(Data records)
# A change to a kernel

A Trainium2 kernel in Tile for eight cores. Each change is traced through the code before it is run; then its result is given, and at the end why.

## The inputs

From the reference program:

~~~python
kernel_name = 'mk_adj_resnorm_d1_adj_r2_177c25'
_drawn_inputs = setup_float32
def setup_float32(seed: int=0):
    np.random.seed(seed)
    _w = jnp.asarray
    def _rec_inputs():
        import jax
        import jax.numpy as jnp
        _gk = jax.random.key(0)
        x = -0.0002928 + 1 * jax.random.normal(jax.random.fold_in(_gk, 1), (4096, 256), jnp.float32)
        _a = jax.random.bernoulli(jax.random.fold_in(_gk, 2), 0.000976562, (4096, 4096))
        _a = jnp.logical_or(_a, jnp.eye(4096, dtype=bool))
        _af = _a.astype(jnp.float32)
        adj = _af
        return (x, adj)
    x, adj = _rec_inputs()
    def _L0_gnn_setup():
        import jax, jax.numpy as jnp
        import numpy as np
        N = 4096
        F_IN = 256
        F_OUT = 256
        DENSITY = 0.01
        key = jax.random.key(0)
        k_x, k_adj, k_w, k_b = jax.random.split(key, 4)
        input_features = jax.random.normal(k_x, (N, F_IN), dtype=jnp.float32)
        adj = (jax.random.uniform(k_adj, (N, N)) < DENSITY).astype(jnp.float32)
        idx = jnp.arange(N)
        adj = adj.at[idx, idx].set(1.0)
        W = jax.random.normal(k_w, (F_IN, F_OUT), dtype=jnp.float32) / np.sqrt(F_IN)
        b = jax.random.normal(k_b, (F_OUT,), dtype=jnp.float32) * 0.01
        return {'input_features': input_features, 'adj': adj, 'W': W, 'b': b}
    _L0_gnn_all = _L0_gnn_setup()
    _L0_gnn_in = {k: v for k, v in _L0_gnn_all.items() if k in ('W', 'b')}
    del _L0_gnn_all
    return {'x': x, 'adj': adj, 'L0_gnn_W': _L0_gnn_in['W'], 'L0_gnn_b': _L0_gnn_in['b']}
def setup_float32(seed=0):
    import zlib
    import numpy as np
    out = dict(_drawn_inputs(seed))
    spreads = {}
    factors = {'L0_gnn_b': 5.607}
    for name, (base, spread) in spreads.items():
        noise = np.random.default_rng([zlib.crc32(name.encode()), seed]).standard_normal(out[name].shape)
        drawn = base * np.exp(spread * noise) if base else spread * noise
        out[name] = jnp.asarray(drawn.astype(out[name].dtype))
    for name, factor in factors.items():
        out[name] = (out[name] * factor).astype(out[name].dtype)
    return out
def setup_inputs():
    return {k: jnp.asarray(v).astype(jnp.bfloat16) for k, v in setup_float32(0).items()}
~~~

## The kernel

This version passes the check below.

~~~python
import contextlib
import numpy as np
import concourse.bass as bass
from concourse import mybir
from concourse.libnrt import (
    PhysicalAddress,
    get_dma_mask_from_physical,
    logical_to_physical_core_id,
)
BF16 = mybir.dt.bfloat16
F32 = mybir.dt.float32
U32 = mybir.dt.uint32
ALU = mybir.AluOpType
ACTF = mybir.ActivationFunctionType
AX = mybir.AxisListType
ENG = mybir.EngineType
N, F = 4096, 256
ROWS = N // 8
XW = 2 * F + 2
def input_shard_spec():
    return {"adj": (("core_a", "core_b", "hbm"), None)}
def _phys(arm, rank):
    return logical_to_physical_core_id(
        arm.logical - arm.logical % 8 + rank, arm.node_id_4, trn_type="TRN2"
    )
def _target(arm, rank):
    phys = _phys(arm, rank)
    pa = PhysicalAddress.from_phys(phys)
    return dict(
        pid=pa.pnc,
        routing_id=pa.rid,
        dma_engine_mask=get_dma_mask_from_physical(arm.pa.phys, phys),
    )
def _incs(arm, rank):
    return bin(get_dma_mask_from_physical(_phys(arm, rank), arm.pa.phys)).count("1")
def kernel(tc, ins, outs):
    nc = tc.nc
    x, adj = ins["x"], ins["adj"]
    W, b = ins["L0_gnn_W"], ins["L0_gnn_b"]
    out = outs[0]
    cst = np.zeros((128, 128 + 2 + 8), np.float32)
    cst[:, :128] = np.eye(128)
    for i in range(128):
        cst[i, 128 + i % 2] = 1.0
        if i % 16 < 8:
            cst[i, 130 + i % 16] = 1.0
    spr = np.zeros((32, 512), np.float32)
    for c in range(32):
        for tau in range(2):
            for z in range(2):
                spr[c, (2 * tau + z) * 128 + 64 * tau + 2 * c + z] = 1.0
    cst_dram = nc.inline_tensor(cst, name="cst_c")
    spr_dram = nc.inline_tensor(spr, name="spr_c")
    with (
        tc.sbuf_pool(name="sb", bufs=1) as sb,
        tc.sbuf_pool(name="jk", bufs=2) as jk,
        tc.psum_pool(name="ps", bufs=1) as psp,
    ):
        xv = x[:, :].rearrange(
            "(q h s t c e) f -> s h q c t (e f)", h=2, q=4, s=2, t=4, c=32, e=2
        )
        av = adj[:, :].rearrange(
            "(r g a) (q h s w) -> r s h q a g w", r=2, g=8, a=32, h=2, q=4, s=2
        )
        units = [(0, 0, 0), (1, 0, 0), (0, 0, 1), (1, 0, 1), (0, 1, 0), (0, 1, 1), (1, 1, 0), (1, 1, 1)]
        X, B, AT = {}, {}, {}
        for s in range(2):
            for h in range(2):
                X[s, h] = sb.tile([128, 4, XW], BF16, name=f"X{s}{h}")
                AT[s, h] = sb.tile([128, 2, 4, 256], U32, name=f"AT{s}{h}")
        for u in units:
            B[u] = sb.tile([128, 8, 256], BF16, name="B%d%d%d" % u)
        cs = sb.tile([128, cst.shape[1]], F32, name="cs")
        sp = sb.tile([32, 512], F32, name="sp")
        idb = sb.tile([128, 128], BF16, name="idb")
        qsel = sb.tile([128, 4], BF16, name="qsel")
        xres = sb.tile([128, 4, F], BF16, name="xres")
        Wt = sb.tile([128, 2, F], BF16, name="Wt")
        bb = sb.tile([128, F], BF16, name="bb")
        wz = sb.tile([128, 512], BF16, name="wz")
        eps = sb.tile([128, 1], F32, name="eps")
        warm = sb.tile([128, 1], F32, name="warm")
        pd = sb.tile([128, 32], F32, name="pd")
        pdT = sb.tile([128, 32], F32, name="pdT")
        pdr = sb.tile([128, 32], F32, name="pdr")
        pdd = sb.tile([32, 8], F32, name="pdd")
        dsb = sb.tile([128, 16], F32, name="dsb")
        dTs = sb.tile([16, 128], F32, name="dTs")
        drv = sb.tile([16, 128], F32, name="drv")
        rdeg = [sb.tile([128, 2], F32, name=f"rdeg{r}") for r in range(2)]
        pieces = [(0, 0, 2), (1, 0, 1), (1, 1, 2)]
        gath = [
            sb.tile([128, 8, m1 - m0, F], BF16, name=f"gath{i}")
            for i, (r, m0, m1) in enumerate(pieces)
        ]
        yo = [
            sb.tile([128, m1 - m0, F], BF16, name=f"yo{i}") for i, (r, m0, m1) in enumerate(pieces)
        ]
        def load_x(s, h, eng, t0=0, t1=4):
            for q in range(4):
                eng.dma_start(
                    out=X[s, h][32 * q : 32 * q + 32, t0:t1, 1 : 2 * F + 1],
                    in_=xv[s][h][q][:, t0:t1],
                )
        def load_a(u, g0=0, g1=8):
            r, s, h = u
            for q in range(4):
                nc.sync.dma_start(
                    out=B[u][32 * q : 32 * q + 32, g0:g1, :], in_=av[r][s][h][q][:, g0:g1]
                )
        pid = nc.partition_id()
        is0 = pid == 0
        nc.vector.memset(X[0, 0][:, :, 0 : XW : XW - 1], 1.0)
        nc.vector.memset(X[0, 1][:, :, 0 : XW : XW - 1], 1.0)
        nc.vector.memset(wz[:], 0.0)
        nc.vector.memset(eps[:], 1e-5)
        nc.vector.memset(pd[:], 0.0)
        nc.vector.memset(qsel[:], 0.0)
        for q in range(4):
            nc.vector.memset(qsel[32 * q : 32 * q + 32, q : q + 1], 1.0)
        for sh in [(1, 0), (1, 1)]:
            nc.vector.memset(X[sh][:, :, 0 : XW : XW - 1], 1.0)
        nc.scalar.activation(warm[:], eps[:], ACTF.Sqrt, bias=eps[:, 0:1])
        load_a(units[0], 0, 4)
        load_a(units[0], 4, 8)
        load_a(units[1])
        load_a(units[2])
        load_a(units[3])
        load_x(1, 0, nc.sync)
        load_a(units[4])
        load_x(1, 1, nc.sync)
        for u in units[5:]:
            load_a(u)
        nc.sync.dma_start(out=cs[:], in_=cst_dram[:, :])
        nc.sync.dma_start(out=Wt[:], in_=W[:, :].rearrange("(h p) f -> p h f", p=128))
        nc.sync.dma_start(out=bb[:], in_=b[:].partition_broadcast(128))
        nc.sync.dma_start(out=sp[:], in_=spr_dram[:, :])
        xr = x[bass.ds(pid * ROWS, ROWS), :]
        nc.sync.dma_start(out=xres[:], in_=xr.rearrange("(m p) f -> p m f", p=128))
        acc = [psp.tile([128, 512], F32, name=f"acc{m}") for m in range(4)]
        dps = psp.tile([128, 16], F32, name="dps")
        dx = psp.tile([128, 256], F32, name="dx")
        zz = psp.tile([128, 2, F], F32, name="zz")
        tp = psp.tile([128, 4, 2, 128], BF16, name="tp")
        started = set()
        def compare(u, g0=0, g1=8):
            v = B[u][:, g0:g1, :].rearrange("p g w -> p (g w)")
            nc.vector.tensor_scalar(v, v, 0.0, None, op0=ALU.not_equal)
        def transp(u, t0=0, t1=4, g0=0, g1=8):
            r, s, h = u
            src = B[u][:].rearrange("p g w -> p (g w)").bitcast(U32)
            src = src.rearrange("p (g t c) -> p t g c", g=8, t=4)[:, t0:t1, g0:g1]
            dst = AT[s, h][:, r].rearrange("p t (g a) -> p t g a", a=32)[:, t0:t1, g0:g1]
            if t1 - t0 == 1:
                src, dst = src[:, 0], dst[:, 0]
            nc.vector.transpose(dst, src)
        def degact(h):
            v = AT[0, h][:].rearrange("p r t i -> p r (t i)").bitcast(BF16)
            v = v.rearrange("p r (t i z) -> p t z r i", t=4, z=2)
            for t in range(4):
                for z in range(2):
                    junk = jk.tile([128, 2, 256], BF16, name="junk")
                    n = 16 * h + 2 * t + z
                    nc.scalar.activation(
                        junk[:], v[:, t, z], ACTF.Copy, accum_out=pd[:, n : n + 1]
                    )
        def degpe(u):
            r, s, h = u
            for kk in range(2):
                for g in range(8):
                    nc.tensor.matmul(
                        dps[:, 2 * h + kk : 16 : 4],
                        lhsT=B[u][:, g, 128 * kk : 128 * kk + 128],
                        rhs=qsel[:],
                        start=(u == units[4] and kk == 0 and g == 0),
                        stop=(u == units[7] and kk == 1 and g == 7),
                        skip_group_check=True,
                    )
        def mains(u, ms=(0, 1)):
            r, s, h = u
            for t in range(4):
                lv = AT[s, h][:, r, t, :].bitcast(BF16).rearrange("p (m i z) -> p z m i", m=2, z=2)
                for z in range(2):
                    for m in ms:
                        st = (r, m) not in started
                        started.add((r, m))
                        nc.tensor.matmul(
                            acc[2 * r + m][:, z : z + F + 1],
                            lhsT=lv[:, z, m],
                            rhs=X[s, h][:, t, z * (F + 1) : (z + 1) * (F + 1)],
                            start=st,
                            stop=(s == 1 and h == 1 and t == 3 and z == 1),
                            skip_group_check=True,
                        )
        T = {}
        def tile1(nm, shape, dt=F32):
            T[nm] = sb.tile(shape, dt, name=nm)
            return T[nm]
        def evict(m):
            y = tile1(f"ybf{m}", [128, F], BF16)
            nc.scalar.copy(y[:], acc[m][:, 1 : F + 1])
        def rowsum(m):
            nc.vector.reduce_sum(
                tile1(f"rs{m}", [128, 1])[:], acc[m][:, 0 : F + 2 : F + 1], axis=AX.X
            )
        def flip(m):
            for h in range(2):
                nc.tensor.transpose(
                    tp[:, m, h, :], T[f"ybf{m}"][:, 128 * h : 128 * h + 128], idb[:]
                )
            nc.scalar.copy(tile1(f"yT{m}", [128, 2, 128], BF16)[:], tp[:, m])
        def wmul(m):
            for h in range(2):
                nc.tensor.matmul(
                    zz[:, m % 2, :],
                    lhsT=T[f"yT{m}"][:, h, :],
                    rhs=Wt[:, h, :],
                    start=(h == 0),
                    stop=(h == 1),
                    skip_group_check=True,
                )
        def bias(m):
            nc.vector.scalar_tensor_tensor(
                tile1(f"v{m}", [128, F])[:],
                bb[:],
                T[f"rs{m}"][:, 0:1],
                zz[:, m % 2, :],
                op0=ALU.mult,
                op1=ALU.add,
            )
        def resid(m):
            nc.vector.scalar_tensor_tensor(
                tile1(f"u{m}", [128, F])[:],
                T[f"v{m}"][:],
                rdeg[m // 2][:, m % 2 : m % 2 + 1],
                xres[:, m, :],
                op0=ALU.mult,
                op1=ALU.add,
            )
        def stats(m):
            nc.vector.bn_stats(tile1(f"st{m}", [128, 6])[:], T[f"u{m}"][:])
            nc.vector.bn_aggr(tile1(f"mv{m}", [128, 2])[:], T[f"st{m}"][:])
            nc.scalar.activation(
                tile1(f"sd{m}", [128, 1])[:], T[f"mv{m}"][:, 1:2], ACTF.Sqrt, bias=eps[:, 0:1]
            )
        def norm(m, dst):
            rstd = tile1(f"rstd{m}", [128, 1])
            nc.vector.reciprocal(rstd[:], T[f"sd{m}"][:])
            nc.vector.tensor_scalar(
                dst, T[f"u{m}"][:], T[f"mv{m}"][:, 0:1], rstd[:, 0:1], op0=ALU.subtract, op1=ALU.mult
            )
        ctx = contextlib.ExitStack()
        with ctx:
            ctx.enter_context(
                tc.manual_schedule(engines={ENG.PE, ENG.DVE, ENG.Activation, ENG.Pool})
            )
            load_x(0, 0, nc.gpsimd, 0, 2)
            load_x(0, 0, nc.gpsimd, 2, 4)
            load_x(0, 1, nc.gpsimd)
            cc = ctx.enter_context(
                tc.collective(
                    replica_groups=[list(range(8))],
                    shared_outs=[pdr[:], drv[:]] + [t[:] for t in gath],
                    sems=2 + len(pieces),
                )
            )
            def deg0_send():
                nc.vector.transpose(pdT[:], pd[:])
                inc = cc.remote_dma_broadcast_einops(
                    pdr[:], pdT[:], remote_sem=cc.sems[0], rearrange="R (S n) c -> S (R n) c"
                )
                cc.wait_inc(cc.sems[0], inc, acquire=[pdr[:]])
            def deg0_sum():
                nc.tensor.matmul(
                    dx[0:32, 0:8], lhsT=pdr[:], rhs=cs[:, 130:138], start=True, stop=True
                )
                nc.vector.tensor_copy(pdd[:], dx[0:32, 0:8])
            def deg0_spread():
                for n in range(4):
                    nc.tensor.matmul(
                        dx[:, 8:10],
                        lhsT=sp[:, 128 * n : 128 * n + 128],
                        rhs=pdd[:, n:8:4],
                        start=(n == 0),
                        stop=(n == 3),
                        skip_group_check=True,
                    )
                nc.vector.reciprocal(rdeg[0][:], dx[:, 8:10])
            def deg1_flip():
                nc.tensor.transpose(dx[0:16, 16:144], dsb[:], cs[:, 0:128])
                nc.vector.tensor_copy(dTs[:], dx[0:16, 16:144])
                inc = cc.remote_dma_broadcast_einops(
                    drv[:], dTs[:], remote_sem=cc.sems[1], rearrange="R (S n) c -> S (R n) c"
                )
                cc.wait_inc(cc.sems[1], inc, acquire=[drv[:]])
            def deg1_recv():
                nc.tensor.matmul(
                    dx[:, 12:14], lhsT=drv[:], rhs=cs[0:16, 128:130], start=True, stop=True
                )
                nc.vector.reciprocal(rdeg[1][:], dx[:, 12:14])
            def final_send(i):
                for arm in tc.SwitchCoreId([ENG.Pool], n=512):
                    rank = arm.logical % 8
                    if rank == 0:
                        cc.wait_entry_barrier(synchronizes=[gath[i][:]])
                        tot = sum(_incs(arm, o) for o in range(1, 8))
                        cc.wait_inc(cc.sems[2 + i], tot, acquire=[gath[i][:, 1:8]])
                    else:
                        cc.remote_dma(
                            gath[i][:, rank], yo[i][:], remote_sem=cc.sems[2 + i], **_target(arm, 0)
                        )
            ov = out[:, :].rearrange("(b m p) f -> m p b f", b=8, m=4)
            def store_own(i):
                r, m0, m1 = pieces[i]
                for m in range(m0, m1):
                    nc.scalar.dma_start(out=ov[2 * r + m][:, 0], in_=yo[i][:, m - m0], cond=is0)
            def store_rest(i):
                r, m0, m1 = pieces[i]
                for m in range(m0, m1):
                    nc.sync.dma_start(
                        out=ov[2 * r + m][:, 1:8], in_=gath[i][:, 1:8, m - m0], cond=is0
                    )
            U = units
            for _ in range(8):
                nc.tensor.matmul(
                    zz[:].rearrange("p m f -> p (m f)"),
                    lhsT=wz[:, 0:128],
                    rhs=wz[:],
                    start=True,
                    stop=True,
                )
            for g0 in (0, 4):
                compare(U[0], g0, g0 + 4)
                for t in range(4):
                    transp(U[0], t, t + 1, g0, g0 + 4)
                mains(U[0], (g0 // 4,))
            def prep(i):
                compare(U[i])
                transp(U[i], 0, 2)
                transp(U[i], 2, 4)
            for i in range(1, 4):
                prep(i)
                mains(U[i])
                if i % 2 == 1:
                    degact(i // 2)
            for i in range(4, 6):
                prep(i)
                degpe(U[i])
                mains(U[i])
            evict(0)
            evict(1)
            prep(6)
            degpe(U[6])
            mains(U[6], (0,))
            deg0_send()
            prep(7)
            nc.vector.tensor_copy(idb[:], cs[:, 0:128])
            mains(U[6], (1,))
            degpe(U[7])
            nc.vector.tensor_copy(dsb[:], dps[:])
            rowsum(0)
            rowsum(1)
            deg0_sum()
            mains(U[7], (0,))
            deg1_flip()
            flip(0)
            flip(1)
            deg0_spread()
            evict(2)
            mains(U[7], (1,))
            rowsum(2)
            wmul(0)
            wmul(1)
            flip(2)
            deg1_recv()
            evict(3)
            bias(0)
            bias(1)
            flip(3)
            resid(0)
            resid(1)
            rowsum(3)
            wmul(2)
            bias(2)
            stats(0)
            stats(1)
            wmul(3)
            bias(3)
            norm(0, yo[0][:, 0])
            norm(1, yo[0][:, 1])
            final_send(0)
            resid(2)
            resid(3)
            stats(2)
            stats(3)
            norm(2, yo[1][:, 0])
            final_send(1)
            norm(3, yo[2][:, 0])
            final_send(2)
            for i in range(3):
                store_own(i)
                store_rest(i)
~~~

**WORK INSTRUCTIONS:**
After locating the line that contains "idx = jnp.arange(N)", please copy exactly every line from the start of the records through it, and nothing else.

**YOUR RESPONSE:**
# A change to a kernel

A Trainium2 kernel in Tile for eight cores. Each change is traced through the code before it is run; then its result is given, and at the end why.

## The inputs

From the reference program:

~~~python
kernel_name = 'mk_adj_resnorm_d1_adj_r2_177c25'
_drawn_inputs = setup_float32
def setup_float32(seed: int=0):
    np.random.seed(seed)
    _w = jnp.asarray
    def _rec_inputs():
        import jax
        import jax.numpy as jnp
        _gk = jax.random.key(0)
        x = -0.0002928 + 1 * jax.random.normal(jax.random.fold_in(_gk, 1), (4096, 256), jnp.float32)
        _a = jax.random.bernoulli(jax.random.fold_in(_gk, 2), 0.000976562, (4096, 4096))
        _a = jnp.logical_or(_a, jnp.eye(4096, dtype=bool))
        _af = _a.astype(jnp.float32)
        adj = _af
        return (x, adj)
    x, adj = _rec_inputs()
    def _L0_gnn_setup():
        import jax, jax.numpy as jnp
        import numpy as np
        N = 4096
        F_IN = 256
        F_OUT = 256
        DENSITY = 0.01
        key = jax.random.key(0)
        k_x, k_adj, k_w, k_b = jax.random.split(key, 4)
        input_features = jax.random.normal(k_x, (N, F_IN), dtype=jnp.float32)
        adj = (jax.random.uniform(k_adj, (N, N)) < DENSITY).astype(jnp.float32)
        idx = jnp.arange(N)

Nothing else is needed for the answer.